Records from a dataset
——

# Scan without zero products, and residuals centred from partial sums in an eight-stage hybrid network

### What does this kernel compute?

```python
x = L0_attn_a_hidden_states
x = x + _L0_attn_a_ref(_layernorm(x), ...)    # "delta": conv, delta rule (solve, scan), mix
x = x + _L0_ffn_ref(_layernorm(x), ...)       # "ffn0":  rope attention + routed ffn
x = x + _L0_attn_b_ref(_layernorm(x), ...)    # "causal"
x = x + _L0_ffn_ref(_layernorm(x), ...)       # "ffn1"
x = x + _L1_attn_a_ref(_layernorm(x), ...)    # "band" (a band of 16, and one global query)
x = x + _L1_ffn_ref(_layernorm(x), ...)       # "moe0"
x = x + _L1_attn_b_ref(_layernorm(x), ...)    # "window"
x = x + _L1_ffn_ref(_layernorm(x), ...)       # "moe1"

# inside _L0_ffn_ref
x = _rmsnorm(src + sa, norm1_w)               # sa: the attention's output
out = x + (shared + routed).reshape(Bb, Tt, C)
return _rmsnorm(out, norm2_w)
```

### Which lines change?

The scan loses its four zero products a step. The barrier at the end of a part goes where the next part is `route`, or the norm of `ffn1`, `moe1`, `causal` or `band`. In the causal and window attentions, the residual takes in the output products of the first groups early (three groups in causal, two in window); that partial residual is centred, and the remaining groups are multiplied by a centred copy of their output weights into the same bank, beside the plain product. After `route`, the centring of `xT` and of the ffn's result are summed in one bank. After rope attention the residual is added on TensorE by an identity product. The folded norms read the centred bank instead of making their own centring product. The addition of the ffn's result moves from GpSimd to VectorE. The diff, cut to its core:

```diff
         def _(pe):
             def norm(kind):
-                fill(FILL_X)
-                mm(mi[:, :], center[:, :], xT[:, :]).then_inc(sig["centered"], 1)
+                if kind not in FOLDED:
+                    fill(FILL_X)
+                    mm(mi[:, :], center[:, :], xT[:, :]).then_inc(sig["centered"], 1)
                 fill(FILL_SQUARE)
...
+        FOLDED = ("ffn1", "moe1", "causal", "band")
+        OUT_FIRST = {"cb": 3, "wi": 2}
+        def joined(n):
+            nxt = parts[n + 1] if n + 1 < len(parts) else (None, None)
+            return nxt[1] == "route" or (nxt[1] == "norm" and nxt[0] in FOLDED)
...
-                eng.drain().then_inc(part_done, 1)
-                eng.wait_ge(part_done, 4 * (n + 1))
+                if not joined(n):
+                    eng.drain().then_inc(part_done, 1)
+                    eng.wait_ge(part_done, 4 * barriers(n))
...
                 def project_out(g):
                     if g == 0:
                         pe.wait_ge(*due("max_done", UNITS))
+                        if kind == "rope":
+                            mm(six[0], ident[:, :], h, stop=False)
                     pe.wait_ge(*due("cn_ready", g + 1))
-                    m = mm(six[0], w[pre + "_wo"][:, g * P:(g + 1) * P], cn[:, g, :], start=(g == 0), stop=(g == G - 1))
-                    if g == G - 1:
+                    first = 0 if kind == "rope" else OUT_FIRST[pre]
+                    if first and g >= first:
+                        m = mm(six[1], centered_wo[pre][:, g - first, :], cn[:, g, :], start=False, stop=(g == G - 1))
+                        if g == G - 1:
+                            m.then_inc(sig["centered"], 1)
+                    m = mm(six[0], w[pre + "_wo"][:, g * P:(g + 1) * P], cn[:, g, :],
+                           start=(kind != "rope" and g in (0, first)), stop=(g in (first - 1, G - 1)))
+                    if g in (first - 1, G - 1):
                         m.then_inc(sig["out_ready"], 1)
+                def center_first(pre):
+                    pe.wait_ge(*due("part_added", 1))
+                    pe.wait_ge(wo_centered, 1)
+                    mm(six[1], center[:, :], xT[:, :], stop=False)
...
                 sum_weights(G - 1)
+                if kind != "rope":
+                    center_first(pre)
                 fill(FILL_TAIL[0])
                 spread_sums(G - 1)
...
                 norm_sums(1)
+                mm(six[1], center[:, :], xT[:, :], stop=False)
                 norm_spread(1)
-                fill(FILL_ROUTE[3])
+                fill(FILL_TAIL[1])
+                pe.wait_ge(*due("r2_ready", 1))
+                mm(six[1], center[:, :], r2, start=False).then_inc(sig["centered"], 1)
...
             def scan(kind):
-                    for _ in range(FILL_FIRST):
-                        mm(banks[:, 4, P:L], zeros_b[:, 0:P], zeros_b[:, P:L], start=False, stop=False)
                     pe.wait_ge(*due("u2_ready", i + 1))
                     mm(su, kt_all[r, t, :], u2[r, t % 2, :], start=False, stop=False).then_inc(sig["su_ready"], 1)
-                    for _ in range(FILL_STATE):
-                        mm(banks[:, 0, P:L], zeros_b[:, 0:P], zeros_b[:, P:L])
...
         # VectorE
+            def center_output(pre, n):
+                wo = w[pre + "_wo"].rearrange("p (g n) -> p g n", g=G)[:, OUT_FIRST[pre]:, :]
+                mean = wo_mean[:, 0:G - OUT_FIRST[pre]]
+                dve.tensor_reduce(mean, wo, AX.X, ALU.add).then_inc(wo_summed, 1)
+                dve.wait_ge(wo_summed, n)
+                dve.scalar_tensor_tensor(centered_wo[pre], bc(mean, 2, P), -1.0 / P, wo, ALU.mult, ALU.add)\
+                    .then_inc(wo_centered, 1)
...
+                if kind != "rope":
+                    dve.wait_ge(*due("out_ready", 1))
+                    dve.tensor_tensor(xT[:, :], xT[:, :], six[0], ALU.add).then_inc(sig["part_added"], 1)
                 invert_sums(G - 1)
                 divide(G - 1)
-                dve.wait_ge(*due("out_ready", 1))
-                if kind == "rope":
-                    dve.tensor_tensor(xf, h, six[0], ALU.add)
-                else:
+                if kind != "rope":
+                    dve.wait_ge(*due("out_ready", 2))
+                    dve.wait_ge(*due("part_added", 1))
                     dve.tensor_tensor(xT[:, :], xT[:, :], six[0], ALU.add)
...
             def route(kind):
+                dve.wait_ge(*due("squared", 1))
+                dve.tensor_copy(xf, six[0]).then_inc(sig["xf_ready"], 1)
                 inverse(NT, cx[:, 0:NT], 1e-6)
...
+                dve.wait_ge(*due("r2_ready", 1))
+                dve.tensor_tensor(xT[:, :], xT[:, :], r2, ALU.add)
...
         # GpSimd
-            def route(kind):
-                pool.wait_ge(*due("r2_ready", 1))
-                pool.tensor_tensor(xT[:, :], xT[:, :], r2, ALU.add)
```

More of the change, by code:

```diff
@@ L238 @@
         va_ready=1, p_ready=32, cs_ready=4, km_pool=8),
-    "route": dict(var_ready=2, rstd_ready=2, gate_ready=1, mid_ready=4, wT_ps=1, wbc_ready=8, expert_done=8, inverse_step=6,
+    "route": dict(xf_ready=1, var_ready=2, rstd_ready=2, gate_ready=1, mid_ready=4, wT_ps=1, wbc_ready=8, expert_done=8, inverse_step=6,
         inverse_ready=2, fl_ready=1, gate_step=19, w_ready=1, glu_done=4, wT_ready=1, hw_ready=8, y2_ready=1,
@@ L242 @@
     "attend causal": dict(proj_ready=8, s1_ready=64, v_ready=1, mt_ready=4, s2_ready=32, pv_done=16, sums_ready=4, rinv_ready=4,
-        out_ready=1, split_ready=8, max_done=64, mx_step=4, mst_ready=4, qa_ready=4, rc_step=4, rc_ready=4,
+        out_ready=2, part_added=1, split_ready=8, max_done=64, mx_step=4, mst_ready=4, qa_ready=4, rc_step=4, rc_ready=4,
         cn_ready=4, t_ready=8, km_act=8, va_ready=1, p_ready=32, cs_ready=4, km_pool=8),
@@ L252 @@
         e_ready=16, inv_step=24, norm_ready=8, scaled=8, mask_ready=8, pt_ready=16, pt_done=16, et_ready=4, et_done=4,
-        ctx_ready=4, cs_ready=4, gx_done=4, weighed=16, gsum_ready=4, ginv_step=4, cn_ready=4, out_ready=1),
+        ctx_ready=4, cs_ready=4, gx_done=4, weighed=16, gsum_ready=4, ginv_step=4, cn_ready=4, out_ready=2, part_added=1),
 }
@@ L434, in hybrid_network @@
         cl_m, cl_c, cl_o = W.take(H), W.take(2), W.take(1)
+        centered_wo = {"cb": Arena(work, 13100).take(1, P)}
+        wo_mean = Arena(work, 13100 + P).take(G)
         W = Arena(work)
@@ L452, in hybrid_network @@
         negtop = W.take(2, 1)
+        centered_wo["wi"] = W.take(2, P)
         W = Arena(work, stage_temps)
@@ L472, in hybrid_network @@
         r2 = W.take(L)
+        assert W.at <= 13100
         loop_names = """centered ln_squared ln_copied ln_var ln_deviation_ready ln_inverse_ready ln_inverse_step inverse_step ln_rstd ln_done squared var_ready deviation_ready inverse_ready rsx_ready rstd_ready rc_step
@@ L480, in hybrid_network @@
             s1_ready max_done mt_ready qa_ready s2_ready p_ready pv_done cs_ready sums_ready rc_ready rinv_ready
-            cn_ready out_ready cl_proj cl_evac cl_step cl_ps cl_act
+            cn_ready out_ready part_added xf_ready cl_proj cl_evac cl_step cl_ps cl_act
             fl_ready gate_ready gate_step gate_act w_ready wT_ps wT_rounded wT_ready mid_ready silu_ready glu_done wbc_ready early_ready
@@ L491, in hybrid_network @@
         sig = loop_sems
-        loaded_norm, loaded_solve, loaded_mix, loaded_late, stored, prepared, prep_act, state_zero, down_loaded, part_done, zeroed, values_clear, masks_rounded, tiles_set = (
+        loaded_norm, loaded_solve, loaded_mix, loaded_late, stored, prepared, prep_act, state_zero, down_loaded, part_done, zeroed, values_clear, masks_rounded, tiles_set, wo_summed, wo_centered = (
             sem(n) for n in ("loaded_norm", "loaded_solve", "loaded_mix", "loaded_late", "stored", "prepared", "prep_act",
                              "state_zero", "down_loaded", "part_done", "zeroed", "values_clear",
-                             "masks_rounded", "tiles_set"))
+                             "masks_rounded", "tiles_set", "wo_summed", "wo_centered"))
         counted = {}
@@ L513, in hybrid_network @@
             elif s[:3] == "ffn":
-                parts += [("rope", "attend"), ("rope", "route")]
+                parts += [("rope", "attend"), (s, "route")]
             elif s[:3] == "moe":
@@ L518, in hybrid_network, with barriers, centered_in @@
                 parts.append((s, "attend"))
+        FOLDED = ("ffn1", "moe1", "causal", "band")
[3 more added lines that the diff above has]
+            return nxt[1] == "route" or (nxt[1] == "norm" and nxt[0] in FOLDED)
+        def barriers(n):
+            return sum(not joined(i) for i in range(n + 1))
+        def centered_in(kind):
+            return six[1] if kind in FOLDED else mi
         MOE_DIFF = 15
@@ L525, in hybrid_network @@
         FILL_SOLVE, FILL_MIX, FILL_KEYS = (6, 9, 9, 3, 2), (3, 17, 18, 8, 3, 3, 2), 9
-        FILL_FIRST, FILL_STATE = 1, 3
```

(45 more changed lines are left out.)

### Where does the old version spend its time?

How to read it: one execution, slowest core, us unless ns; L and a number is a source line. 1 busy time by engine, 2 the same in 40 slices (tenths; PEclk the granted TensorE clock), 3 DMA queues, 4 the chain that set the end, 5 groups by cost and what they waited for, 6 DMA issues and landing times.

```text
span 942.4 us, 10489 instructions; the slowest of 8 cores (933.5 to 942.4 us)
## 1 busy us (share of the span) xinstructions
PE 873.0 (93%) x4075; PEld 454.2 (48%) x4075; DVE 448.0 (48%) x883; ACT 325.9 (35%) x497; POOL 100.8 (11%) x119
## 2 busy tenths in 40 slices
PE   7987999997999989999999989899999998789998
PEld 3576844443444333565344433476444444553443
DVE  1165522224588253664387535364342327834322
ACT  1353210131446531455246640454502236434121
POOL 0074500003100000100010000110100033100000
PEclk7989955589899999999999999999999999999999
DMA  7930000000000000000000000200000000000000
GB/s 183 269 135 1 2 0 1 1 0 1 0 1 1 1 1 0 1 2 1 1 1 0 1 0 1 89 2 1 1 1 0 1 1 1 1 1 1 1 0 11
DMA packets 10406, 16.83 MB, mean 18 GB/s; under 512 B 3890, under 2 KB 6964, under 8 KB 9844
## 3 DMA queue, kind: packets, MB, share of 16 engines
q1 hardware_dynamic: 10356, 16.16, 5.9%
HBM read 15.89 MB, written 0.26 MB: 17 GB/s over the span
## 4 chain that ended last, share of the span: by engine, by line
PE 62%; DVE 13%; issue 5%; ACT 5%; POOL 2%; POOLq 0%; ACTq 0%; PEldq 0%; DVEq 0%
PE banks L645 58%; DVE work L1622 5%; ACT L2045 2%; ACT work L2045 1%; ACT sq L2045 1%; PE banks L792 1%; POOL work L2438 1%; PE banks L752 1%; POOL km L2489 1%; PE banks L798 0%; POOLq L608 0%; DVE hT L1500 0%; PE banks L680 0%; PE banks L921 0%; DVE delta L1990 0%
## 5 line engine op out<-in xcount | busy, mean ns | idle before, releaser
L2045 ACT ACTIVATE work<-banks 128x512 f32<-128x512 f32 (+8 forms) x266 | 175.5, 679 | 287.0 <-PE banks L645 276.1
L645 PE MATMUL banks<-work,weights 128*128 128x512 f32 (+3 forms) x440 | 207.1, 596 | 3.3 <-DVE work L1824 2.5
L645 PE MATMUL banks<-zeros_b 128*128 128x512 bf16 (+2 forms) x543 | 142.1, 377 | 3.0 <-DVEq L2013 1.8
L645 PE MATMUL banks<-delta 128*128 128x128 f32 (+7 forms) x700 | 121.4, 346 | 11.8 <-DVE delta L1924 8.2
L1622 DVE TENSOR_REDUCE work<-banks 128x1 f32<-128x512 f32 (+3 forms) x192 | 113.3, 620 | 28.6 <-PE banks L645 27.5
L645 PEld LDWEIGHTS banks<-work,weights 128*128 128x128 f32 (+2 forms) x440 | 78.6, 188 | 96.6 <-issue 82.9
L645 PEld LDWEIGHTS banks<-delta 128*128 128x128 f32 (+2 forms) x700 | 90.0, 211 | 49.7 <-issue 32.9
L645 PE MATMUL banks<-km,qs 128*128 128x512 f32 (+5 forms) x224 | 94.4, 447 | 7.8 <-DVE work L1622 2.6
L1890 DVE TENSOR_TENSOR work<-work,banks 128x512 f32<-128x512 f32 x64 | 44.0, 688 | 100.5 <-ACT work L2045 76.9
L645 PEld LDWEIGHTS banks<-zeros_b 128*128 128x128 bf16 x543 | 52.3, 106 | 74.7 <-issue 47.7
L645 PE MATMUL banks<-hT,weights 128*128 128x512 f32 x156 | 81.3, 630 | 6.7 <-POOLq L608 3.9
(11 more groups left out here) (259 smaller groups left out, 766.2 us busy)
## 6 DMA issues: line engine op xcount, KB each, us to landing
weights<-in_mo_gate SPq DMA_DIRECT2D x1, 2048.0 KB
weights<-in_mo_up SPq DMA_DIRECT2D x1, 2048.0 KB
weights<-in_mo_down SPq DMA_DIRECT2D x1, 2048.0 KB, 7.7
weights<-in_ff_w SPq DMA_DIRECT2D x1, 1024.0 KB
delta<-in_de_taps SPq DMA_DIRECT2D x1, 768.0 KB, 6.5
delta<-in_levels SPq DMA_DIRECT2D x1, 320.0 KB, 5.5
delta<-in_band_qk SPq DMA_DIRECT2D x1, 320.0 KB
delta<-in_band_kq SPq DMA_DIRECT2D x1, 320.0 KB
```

——

◆ WORK TASK
Within the records above, determine the number of lines that hold the word "DVEq" and return only that value.

◆ EXERCISE OUTPUT
2